Au coude, le nerf ulnaire (cubital) est palpable en arrière de l'épicondyle médial et en dedans de l'olécrane dans la gouttière épicondylo-olécranienne où il est entouré d'un tissu fibreux. Il existe à ce niveau, où sa vascularisation est réduite, une fragilité du nerf à l'origine de paralysies positionnelles spontanées.

Au poignet, le nerf ulnaire est au bord radial du tendon du fléchisseur ulnaire du carpe, au bord ulnaire et en arrière de l'artère. Il donne ses rameaux sensitifs cutanés palmaire et dorsal, à 6 cm environ au-dessus du pli de flexion du poignet et se termine en deux branches, superficielle sensitive et profonde motrice qui assure l'innervation des muscles hypothénariens médiaux, des muscles interosseux, de deux muscles de l'éminence thénar : l'adducteur et le court fléchisseur du I.

Son territoire sensitif est la partie médiale de la main, le 5è doigt ainsi que la moitié interne du 4è doigt. Son territoire autonome est le bord cubital de la main et du 5è doigt.

Il assure le mouvement des doigts (préhension et mouvements latéraux des doigts).

Bloc au coude (figure 5)

On décrit deux installations : l'avant-bras en flexion et supination, ou le bras en antépulsion à 90°, l'avant-bras reposant sur la poitrine. L'opérateur se place du côté du bras à bloquer. L'épicondyle médial et la gouttière cubitale sont palpés. On choisit un point de ponction 2 à 3 cm au-dessus de l'épicondyle médial sur une ligne joignant la gouttière au pouls axillaire.

L'aiguille (de 23 G et 32 mm) est insérée perpendiculairement à la peau et avancée jusqu'à l'obtention de paresthésies, d'une réponse motrice ou d'un contact osseux. En l'absence de paresthésies, l'aiguille doit être mobilisée en éventail à la recherche de paresthésies. On injecte 3 à 7 ml d'anesthésique local.

Une ponction au niveau de la gouttière peut être à l'origine d'une neuropathie résiduelle par injection intraneurale ou syndrome canalaire. Il est recommandé d'éviter l'abord cubital au coude et de choisir l'abord au poignet d'autant que le territoire anesthésié est le même.

Bloc au poignet (figure n°4)

Le membre supérieur est en supination avec le poignet en légère extension. L'opérateur se place face au bord ulnaire du poignet. On repère l'apophyse styloïde de I'ulna (cubitus), le tendon du fléchisseur Ulnaire du carpe. Le nerf ulnaire est bloqué sous ce tendon avant qu'il se divise en ses branches terminales profonde et superficielle.

Le nerf est abordé deux travers de doigts au-dessus du pli de flexion distal du poignet, soit au bord radial du tendon du fléchisseur cubital du carpe, l'aiguille (25 G et 16 mm) étant dirigée perpendiculairement à la peau (dorsalement) sur une profondeur de moins d'un cm, soit du


Figure n° 5. Bloc du nerf ulnaire au coude.

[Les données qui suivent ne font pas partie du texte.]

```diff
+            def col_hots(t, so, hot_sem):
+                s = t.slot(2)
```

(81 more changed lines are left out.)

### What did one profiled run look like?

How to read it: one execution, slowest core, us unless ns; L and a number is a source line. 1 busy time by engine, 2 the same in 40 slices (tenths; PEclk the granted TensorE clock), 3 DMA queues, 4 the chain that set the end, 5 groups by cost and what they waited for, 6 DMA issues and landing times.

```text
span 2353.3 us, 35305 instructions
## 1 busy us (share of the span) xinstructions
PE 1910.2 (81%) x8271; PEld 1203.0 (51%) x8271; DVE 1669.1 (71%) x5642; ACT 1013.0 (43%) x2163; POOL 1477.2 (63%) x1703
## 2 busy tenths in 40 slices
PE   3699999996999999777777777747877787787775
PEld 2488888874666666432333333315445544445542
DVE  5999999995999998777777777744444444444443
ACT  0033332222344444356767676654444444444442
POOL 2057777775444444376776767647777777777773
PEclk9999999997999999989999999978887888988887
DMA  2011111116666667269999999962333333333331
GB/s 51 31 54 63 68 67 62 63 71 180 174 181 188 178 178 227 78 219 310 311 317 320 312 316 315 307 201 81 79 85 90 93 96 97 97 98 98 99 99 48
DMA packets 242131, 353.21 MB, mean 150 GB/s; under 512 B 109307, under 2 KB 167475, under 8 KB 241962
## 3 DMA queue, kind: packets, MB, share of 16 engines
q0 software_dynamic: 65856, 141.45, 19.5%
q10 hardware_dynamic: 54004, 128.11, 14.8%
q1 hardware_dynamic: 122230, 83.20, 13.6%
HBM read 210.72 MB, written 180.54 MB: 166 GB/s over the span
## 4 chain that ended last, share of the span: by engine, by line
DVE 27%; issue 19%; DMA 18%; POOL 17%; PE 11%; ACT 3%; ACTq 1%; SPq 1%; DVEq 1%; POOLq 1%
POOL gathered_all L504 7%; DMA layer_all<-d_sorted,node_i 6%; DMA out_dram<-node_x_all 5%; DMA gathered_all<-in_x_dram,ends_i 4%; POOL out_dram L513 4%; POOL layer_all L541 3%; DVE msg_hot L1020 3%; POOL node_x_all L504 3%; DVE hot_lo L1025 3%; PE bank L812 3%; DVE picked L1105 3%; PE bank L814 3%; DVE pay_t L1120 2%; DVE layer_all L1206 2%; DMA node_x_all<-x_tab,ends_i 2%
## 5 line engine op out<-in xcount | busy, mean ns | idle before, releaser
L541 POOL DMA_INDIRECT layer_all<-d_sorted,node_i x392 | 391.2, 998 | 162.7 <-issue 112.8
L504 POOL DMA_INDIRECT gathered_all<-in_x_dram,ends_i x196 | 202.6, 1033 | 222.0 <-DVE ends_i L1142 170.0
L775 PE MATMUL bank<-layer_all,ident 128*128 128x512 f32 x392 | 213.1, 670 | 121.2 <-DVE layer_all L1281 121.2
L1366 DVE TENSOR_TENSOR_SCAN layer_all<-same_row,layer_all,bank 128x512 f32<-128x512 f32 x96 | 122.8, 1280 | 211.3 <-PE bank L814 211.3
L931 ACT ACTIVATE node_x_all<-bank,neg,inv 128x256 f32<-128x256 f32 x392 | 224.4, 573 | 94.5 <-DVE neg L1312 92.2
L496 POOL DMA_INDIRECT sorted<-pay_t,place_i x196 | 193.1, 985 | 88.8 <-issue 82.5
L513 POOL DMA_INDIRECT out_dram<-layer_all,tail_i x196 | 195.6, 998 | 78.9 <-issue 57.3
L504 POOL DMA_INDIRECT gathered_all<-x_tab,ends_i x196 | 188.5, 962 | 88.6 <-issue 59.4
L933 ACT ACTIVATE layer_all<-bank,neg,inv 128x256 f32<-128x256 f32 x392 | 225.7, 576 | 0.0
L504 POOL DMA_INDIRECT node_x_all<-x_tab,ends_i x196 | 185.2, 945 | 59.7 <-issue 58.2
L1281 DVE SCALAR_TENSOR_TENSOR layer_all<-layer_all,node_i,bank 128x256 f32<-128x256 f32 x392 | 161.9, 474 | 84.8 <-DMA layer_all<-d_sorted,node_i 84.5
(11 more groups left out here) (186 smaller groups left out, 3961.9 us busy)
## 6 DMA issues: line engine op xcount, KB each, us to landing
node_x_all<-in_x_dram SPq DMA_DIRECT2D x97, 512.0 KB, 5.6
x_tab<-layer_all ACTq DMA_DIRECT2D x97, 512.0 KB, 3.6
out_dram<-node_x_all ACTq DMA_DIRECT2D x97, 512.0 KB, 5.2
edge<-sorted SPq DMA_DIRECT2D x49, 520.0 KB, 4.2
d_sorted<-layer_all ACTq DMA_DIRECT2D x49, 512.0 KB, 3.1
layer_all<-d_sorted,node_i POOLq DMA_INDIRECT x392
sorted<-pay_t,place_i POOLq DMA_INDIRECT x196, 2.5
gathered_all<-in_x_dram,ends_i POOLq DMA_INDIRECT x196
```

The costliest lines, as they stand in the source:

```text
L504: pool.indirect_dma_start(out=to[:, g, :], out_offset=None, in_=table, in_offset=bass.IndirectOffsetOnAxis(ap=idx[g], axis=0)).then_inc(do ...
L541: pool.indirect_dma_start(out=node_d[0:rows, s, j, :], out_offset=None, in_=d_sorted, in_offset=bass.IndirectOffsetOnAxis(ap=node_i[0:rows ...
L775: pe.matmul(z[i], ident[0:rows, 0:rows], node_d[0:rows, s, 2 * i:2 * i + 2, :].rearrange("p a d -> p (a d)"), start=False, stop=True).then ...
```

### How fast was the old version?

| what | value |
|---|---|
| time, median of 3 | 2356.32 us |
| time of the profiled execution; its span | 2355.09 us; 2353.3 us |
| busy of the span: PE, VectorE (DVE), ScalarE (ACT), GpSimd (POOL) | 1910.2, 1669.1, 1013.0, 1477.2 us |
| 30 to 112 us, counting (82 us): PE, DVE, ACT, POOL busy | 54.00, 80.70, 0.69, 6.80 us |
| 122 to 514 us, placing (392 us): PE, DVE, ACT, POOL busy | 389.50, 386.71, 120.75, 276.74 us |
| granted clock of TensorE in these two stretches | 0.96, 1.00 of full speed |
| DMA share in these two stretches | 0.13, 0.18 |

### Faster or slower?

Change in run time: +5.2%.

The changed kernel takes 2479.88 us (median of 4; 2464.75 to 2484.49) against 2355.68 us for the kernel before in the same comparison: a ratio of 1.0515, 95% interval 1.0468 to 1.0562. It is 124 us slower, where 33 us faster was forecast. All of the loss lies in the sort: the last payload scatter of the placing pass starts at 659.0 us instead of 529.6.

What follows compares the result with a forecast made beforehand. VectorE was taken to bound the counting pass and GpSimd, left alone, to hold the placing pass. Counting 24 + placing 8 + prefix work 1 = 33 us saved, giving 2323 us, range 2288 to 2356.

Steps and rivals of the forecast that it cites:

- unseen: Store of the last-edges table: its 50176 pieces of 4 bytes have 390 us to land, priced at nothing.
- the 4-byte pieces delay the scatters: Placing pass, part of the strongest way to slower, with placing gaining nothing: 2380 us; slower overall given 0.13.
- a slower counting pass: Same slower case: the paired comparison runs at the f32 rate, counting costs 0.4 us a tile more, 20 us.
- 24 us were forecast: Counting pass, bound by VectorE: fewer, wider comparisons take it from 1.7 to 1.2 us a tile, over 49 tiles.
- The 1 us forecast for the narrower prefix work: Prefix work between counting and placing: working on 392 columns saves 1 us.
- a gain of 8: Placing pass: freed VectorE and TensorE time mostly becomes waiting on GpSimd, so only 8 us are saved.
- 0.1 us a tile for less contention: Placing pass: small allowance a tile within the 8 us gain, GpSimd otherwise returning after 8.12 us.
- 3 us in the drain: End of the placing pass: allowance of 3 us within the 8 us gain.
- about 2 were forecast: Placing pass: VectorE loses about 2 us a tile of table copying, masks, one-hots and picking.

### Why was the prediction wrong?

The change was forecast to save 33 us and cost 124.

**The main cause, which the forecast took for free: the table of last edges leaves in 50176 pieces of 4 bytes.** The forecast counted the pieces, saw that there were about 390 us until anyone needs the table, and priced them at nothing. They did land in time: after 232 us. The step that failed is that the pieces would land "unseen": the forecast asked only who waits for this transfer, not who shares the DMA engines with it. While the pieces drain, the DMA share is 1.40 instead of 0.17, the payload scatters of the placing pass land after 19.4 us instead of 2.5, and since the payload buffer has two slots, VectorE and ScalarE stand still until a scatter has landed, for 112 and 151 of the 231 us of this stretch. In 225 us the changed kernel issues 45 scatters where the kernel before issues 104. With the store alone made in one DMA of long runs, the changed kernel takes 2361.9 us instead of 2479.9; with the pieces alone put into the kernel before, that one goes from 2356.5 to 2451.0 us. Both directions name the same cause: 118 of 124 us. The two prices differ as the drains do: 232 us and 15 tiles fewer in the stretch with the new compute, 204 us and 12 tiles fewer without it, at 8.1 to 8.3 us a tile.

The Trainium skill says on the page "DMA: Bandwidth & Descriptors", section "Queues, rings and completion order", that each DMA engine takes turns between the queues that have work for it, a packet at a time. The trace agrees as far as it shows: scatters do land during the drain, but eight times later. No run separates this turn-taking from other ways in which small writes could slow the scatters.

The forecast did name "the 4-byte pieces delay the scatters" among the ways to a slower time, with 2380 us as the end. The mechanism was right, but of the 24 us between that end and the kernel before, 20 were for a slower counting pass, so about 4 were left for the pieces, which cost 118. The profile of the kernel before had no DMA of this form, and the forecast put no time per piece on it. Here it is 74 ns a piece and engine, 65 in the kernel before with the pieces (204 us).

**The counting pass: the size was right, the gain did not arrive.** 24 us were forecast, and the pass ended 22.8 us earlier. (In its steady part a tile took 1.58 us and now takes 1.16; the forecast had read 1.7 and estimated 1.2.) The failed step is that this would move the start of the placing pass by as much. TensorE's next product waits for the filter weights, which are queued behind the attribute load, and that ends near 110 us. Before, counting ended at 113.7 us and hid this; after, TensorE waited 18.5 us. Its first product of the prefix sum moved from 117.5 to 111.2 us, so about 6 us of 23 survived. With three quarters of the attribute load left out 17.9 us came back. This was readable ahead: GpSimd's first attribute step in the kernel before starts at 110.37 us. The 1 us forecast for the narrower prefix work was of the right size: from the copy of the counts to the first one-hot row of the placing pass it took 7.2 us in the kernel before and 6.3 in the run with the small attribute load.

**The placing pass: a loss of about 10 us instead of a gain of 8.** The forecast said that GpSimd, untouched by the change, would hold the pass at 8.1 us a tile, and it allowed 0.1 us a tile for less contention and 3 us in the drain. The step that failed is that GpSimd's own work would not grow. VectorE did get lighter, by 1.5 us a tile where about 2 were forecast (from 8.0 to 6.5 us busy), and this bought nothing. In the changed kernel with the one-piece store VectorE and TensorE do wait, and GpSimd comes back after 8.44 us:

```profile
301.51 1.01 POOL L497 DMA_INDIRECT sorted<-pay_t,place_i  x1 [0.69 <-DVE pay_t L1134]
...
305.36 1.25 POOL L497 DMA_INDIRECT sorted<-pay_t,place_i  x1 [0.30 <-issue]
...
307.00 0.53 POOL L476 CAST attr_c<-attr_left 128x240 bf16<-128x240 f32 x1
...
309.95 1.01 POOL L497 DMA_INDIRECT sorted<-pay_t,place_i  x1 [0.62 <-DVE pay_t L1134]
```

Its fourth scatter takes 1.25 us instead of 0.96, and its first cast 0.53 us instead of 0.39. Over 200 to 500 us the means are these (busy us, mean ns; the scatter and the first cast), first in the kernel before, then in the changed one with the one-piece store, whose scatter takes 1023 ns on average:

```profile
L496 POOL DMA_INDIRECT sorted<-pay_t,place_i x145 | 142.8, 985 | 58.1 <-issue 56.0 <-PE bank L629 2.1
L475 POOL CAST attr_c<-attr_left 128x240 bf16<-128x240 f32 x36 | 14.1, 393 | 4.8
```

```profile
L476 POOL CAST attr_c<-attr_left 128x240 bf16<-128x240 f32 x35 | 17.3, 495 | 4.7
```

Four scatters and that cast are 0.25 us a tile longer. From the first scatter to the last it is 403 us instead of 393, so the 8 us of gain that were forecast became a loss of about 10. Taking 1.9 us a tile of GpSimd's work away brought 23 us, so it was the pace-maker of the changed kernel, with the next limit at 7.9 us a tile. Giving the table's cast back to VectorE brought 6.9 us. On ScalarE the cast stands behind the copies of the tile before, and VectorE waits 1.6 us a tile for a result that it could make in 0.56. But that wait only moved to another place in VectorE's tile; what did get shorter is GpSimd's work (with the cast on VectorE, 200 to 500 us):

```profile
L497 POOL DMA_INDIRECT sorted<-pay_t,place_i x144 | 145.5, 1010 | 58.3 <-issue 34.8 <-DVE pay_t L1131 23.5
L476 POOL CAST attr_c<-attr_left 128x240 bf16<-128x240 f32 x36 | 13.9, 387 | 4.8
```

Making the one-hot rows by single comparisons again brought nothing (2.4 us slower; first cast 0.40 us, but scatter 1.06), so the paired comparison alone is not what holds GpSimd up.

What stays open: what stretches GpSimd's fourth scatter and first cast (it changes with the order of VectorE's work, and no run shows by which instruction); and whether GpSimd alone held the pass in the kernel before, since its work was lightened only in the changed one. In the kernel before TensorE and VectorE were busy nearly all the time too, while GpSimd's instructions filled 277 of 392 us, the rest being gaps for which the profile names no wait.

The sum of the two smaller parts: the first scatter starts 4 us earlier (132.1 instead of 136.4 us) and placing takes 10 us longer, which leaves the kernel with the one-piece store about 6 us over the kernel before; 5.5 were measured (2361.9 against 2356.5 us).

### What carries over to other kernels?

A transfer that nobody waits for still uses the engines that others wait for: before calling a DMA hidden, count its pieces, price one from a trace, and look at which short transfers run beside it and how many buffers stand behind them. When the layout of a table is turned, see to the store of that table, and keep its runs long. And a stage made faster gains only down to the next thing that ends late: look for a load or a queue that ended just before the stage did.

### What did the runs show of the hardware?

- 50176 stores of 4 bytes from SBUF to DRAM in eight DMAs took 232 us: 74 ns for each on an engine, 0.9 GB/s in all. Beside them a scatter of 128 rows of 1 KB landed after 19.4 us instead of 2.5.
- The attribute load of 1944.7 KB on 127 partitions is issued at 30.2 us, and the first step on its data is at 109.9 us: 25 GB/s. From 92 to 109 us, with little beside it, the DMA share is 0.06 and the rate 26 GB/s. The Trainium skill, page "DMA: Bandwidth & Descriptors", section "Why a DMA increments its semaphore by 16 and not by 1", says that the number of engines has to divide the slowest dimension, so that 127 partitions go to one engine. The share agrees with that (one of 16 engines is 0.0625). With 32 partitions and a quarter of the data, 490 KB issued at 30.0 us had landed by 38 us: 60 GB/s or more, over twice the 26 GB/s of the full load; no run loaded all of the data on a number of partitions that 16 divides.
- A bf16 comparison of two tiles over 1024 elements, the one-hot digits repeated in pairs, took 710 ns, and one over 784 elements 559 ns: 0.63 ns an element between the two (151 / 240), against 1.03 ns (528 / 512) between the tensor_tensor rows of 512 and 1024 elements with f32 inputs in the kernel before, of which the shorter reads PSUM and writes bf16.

coté cubital du tendon l'aiguille étant insérée, sous le tendon, de façon perpendiculaire à la peau (radialement) sur une profondeur d'environ 1,5 cm. Dans la seconde approche, que nous recommandons car elle permet de bloquer les deux branches cutanées par le même point de ponction, on injecte 3 à 5 ml après avoir obtenu des paresthésies ou une réponse motrice (mouvement d'adduction du pouce) si on dispose d'un neurostimulateur. En l'absence de neurostimulateur, l'aiguille est insérée de 10 à 20 mm et on injecte 5 à 10 ml d'anesthésique local en retirant graduellement l'aiguille jusqu'à rencontrer une résistance à l'injection qui signalera le passage en sous-cutané.

S'il est nécessaire de bloquer les deux branches cutanées qui innervent la partie médiale de la main, on associe une infiltration sous-cutanée en se dirigeant latéralement de part et d'autre de l'apophyse styloïde de l'ulna. Les deux branches cutanées sont bloquées : la branche dorsale par une infiltration sous-cutanée de 2 à 3 ml au bord ulnaire du carpe et la branche palmaire par une infiltration de 1 à 2 ml au bord radial du tendon fléchisseur cubital du carpe.

Bloc du nerf radial

Rappel anatomique

Au niveau du coude, le nerf radial passe en avant de l'épicondyle latéral de l'humérus, dans la gouttière bicipitale externe, à 1 ou 2 cm en dehors du tendon du biceps et en dedans du muscle brachio-radial et se divise en deux branches terminales : la branche antérieure superficielle sensitive et la branche postérieure profonde motrice qui assure l'innervation des muscles extenseurs de la main. La branche superficielle contourne le bord latéral de l'avant-bras au-dessus du poignet, où elle chemine dans le fascia superficiel après s'être ramifiée en trois rameaux, les nerfs digitaux dorsaux.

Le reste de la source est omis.